**Task details**
Using the data below, copy out all lines with the word "unordered".

**Data for the task**
───
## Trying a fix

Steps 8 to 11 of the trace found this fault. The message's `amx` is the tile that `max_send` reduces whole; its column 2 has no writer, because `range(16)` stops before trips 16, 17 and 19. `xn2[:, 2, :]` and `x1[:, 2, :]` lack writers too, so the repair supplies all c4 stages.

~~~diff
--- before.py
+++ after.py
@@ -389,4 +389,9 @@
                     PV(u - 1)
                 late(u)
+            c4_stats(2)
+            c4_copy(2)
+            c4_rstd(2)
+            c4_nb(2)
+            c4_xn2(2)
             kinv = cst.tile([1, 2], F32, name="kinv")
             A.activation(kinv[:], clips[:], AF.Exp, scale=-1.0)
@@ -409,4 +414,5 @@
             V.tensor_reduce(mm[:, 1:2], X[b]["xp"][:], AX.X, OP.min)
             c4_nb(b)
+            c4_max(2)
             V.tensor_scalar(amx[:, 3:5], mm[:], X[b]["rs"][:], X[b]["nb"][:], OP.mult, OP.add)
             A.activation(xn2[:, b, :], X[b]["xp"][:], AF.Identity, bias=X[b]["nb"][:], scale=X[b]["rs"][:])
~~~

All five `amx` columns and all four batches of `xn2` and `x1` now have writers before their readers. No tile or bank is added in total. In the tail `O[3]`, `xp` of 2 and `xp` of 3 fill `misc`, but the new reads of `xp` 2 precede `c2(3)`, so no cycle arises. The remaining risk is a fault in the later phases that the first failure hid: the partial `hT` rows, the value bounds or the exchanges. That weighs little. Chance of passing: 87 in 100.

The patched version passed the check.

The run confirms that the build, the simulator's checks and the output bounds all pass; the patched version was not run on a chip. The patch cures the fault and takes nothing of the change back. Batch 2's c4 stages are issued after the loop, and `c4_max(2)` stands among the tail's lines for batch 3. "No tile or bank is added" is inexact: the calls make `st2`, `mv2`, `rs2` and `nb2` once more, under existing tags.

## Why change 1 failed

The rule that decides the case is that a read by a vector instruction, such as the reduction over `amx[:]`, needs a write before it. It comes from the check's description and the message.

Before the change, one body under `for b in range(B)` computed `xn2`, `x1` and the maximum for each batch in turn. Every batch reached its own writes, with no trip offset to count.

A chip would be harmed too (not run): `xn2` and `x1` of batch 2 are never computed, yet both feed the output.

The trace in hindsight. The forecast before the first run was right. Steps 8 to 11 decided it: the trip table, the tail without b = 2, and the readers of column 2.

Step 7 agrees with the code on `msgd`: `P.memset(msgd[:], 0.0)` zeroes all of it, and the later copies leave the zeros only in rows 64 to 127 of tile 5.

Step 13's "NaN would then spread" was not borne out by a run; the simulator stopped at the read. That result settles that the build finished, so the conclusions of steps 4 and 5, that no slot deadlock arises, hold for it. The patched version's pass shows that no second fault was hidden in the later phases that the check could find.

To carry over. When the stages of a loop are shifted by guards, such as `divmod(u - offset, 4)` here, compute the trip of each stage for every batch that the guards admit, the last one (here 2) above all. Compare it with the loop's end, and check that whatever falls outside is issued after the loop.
───
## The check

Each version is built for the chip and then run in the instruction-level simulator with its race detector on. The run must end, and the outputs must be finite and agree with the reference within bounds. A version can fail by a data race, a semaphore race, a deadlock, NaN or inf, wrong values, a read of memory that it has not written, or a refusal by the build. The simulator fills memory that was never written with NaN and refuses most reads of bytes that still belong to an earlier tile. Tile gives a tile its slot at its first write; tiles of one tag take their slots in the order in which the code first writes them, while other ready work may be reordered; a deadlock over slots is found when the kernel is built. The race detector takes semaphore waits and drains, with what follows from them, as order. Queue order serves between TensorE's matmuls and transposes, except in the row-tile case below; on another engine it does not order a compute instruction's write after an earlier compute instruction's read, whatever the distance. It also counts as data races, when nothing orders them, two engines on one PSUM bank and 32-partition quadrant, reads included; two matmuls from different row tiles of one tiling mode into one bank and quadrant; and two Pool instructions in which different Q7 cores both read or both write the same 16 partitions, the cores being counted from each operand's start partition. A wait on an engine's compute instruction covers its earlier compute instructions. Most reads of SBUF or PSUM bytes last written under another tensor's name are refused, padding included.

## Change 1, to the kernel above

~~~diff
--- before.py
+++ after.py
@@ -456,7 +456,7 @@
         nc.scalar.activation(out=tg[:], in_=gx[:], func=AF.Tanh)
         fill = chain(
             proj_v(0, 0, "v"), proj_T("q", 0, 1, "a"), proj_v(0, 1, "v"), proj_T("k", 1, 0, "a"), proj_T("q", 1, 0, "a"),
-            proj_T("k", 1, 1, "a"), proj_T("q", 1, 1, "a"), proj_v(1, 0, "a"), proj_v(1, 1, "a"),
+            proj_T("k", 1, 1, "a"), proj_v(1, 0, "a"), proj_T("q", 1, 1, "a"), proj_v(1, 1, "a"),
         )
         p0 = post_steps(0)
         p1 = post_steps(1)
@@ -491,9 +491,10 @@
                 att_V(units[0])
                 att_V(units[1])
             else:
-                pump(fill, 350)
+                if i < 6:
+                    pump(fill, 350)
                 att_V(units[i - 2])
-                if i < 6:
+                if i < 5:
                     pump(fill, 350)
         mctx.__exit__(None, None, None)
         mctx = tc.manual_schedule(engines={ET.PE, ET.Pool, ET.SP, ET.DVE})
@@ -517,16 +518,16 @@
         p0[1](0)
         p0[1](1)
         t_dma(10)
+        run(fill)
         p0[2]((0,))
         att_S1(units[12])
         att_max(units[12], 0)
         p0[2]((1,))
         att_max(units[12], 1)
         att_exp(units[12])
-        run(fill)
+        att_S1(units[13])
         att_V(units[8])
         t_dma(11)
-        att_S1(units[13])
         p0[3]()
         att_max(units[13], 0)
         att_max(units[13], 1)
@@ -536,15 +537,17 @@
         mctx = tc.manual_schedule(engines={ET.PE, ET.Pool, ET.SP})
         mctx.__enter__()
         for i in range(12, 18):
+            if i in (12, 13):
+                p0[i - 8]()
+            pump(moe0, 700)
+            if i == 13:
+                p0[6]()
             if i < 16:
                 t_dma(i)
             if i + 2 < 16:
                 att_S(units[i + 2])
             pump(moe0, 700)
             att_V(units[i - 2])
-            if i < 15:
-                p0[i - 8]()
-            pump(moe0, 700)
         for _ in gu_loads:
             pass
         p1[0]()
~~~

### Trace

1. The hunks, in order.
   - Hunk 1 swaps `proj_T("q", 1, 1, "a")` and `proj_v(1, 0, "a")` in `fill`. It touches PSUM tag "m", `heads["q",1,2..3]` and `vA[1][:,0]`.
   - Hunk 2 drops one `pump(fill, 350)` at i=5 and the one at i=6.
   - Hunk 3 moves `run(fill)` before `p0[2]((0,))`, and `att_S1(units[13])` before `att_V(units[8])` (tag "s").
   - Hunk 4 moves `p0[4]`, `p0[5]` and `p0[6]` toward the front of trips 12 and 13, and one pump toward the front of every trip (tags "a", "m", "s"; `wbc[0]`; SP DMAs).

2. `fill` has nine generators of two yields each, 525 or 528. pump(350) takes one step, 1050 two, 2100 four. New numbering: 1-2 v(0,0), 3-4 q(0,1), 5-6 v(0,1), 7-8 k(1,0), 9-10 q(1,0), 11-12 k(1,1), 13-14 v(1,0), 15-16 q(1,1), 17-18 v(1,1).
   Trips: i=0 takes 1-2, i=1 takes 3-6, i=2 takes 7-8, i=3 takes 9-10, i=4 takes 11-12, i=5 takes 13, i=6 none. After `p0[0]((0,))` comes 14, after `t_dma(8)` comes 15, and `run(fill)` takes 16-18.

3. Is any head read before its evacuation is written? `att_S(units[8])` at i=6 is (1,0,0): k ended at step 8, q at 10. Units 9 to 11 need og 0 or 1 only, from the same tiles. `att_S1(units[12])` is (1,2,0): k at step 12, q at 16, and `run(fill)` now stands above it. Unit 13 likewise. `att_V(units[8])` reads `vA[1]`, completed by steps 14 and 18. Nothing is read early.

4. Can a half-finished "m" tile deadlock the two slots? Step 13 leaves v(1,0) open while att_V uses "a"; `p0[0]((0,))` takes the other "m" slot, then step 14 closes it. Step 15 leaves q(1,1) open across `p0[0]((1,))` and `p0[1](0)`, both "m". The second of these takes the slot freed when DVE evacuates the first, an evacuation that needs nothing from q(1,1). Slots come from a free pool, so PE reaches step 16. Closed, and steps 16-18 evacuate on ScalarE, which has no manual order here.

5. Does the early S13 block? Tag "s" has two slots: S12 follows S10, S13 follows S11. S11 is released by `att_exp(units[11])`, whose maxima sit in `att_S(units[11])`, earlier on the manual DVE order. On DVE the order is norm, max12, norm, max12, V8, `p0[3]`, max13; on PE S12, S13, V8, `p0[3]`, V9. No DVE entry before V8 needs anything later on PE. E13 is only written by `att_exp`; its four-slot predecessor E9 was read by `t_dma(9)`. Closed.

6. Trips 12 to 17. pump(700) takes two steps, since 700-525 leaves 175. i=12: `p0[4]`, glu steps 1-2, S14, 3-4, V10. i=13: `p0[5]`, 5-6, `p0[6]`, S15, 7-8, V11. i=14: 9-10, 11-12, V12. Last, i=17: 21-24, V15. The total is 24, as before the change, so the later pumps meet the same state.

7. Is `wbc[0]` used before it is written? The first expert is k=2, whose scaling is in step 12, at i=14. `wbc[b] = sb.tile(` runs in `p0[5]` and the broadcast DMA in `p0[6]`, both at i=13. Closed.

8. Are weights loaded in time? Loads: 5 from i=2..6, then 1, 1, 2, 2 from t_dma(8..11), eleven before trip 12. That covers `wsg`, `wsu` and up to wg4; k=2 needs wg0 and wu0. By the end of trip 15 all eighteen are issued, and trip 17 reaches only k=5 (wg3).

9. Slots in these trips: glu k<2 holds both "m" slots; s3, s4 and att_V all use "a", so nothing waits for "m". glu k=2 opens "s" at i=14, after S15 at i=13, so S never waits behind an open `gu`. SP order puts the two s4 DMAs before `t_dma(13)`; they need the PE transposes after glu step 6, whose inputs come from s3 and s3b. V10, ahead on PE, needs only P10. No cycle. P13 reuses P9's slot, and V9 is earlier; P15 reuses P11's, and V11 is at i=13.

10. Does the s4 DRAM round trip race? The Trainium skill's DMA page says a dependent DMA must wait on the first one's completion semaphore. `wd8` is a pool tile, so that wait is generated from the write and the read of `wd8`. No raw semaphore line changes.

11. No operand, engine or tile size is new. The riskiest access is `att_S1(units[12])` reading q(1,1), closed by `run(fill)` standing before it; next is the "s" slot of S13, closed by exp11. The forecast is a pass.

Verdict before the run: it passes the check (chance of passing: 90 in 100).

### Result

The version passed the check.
───
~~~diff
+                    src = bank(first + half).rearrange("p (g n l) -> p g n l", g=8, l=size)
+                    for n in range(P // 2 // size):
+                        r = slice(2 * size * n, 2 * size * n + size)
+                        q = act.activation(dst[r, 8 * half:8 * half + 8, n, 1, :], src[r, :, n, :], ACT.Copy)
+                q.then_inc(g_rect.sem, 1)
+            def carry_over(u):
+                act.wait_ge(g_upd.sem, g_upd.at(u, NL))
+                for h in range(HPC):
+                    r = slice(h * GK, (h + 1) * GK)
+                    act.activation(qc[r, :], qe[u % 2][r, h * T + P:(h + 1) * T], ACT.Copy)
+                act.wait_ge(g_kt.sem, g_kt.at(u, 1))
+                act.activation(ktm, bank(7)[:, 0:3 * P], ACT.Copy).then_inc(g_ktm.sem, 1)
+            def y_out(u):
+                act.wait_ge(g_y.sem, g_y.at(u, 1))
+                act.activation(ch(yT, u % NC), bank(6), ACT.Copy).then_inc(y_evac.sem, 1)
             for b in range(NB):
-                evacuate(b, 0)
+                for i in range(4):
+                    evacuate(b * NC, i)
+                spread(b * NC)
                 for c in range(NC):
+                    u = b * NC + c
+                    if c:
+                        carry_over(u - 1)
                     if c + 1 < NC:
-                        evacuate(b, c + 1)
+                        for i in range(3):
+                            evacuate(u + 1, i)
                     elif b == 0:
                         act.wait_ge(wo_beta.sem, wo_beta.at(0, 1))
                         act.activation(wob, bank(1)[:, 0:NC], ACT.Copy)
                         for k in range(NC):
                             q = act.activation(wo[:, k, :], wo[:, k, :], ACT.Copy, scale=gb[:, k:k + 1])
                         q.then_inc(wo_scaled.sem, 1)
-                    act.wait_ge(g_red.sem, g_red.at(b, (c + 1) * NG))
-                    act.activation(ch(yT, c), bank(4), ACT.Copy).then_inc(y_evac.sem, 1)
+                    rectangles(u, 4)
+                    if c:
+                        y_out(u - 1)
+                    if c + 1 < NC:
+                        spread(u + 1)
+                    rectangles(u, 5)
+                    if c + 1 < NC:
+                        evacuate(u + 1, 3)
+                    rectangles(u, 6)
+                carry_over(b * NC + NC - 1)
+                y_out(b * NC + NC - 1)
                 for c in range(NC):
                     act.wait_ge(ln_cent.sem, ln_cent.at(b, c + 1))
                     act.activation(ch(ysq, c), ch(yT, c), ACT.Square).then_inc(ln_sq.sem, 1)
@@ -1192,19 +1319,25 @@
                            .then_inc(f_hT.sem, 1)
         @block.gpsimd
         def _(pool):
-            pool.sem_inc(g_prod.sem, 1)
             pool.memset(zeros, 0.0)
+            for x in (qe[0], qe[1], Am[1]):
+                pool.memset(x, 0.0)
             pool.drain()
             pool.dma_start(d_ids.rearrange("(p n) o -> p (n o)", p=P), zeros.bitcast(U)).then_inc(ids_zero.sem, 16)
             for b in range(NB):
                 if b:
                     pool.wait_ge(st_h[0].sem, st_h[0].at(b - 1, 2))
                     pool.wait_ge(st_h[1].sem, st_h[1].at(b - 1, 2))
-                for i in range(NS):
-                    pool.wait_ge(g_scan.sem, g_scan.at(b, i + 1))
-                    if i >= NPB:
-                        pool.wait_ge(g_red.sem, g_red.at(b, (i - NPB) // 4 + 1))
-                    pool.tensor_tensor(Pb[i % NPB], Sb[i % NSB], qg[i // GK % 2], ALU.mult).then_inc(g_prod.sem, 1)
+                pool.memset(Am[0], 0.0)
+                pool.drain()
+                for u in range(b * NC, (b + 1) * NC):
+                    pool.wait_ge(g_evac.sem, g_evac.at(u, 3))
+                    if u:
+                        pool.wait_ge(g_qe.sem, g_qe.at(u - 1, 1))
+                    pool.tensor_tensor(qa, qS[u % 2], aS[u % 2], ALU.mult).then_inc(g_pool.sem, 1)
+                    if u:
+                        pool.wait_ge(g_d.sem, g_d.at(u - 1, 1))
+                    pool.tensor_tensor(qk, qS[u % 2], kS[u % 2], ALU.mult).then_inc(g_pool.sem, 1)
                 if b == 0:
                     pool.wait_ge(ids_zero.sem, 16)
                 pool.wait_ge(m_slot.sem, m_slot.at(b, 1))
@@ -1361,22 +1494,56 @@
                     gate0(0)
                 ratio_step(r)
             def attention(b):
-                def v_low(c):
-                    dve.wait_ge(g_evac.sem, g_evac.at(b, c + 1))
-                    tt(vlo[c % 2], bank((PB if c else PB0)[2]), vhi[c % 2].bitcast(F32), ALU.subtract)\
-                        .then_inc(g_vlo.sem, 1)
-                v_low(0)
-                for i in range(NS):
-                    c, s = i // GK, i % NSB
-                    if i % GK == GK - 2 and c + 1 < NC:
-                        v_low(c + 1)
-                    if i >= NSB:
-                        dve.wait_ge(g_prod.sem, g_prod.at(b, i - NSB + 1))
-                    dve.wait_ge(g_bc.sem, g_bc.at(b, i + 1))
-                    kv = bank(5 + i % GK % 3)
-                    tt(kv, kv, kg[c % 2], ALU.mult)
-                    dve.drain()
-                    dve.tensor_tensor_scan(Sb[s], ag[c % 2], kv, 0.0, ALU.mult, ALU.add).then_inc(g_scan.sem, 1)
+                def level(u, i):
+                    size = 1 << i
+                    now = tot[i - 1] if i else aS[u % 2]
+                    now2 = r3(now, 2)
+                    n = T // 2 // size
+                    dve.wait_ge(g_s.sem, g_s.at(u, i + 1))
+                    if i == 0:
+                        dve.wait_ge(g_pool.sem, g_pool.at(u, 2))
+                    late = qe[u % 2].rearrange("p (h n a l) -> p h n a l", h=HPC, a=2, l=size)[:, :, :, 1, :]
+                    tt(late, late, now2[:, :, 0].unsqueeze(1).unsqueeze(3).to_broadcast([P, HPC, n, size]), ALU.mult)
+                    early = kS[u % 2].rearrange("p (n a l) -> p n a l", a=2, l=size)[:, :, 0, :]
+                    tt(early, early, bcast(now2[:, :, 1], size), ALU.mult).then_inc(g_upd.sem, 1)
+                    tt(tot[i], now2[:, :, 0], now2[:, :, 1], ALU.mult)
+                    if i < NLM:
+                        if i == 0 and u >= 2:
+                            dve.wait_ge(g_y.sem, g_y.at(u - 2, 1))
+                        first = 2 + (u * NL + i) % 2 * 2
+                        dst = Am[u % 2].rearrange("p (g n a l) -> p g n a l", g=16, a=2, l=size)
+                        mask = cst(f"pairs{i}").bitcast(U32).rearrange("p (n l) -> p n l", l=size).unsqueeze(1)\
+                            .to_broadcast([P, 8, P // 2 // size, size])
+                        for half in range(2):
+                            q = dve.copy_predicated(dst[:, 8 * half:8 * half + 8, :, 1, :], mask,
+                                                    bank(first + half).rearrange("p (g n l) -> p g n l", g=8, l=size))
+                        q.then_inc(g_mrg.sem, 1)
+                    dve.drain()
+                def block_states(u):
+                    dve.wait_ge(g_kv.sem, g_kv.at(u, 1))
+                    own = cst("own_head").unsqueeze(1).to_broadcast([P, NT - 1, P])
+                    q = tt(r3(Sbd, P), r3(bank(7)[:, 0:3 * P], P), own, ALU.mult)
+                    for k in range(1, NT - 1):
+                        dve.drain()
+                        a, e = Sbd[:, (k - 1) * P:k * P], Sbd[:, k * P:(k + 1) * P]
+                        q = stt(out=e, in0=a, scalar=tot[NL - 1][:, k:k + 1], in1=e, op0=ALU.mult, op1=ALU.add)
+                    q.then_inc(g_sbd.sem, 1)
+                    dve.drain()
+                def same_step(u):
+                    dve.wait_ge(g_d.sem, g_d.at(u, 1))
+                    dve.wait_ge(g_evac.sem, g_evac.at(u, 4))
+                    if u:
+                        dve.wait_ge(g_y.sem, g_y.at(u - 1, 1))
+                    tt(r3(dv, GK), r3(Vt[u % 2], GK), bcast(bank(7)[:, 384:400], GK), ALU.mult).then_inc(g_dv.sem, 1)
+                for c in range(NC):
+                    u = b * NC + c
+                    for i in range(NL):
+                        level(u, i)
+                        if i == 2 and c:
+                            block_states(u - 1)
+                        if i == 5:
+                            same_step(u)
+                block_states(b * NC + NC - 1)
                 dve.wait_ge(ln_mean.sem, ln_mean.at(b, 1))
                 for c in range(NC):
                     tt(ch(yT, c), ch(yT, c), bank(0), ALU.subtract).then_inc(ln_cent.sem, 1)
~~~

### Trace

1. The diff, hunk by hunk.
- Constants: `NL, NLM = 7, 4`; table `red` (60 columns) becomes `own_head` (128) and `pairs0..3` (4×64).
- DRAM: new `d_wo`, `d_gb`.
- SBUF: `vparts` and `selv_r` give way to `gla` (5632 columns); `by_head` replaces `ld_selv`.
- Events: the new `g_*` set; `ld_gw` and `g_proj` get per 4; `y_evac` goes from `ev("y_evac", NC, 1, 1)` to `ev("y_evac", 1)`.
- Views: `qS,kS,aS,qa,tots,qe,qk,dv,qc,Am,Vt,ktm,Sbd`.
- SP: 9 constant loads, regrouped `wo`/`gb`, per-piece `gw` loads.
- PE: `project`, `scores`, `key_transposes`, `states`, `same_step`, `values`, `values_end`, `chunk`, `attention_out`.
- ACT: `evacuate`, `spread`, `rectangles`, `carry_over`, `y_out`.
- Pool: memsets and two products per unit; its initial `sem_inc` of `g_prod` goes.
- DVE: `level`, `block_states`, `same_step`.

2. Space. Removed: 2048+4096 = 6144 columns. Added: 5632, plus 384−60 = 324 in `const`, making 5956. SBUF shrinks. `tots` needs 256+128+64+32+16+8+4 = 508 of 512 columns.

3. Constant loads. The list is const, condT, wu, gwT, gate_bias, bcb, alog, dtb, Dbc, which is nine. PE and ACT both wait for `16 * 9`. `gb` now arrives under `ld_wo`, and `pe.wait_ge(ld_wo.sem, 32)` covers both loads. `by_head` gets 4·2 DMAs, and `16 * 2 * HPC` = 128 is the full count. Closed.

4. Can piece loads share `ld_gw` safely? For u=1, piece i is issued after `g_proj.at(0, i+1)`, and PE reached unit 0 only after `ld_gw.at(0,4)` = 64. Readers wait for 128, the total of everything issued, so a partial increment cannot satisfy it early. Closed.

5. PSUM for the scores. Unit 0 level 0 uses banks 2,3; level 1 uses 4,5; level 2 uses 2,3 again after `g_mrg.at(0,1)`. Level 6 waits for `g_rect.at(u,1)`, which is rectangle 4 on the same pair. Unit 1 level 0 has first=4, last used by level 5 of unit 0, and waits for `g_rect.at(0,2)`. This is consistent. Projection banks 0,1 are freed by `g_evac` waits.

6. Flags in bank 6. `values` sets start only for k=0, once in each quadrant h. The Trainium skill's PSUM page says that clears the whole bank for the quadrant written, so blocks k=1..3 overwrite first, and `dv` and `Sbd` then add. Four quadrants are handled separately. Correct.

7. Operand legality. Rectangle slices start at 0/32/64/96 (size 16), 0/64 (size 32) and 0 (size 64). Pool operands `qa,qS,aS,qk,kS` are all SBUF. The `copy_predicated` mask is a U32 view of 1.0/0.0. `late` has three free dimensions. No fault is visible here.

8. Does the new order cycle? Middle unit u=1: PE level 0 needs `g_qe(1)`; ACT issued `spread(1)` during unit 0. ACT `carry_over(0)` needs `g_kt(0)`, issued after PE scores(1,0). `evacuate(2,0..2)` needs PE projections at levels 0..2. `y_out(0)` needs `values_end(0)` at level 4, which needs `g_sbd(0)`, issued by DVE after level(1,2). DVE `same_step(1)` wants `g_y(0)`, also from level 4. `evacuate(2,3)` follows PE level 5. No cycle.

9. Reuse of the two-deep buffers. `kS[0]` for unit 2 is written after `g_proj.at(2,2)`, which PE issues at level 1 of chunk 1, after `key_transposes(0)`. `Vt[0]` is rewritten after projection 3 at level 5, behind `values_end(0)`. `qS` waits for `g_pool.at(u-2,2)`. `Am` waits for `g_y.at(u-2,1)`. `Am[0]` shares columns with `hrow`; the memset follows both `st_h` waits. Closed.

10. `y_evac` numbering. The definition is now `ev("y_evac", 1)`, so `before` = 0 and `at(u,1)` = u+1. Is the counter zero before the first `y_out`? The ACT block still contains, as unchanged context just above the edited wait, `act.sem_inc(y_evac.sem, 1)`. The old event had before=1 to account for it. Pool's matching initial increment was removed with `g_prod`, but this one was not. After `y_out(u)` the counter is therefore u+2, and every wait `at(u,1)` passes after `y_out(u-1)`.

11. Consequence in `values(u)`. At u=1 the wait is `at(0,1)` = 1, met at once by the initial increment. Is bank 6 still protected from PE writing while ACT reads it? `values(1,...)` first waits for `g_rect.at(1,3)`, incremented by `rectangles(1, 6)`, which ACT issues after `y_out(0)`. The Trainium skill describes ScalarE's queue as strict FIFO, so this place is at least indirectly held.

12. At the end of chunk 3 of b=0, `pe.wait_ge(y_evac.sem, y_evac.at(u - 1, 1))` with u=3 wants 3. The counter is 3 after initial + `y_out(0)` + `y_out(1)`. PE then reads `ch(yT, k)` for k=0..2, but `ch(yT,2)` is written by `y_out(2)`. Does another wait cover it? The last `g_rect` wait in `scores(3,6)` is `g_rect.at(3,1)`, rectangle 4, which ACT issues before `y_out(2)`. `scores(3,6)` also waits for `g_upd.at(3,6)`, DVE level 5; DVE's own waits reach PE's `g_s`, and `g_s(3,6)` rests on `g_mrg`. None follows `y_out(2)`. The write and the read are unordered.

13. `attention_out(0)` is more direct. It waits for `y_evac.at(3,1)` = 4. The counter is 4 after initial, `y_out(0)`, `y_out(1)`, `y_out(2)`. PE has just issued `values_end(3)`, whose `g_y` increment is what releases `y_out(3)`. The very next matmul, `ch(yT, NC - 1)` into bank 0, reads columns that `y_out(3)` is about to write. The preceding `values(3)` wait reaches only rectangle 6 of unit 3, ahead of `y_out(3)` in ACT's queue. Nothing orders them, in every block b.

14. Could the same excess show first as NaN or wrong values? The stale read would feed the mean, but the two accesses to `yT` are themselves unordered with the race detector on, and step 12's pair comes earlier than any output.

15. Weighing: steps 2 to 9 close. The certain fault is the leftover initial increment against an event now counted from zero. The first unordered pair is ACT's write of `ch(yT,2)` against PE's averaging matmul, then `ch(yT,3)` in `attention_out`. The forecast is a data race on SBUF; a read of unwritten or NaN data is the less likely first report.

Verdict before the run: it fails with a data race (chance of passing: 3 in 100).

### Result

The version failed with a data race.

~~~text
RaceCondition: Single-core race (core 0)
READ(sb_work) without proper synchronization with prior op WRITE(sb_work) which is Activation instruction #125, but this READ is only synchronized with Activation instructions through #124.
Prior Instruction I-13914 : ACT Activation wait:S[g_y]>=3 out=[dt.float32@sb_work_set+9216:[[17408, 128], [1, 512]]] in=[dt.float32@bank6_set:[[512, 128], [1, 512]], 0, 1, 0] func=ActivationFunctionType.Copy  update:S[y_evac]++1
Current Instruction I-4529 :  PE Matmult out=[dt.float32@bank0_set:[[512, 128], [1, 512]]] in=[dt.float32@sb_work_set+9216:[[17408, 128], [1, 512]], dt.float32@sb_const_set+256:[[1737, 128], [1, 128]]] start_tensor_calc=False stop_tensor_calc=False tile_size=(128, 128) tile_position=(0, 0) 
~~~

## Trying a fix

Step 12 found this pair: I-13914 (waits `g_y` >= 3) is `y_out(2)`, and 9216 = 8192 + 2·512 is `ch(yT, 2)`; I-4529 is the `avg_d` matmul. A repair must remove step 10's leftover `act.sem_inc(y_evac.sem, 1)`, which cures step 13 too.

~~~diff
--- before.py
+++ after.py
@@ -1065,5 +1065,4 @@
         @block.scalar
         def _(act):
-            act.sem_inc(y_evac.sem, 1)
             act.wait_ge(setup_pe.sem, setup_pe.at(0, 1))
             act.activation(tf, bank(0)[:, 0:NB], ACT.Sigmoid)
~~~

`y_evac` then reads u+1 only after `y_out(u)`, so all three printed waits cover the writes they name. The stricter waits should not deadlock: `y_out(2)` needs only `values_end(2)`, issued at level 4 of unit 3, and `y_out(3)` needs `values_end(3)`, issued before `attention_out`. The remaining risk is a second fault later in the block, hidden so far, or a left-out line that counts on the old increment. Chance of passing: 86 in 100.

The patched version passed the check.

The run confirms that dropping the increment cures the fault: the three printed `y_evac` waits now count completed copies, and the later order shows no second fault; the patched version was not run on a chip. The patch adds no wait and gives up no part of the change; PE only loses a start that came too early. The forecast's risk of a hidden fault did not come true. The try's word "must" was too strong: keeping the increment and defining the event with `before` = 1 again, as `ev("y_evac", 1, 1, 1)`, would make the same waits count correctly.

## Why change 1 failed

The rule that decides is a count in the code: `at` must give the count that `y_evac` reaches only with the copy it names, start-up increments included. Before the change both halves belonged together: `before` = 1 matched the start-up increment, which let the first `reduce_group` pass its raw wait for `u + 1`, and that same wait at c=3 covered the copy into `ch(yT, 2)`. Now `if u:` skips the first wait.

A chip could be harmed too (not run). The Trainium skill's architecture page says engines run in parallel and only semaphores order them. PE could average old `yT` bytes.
───
**Response below**
12. At the end of chunk 3 of b=0, `pe.wait_ge(y_evac.sem, y_evac.at(u - 1, 1))` with u=3 wants 3. The counter is 3 after initial + `y_out(0)` + `y_out(1)`. PE then reads `ch(yT, k)` for k=0..2, but `ch(yT,2)` is written by `y_out(2)`. Does another wait cover it? The last `g_rect` wait in `scores(3,6)` is `g_rect.at(3,1)`, rectangle 4, which ACT issues before `y_out(2)`. `scores(3,6)` also waits for `g_upd.at(3,6)`, DVE level 5; DVE's own waits reach PE's `g_s`, and `g_s(3,6)` rests on `g_mrg`. None follows `y_out(2)`. The write and the read are unordered.
14. Could the same excess show first as NaN or wrong values? The stale read would feed the mean, but the two accesses to `yT` are themselves unordered with the race detector on, and step 12's pair comes earlier than any output.
15. Weighing: steps 2 to 9 close. The certain fault is the leftover initial increment against an event now counted from zero. The first unordered pair is ACT's write of `ch(yT,2)` against PE's averaging matmul, then `ch(yT,3)` in `attention_out`. The forecast is a data race on SBUF; a read of unwritten or NaN data is the less likely first report.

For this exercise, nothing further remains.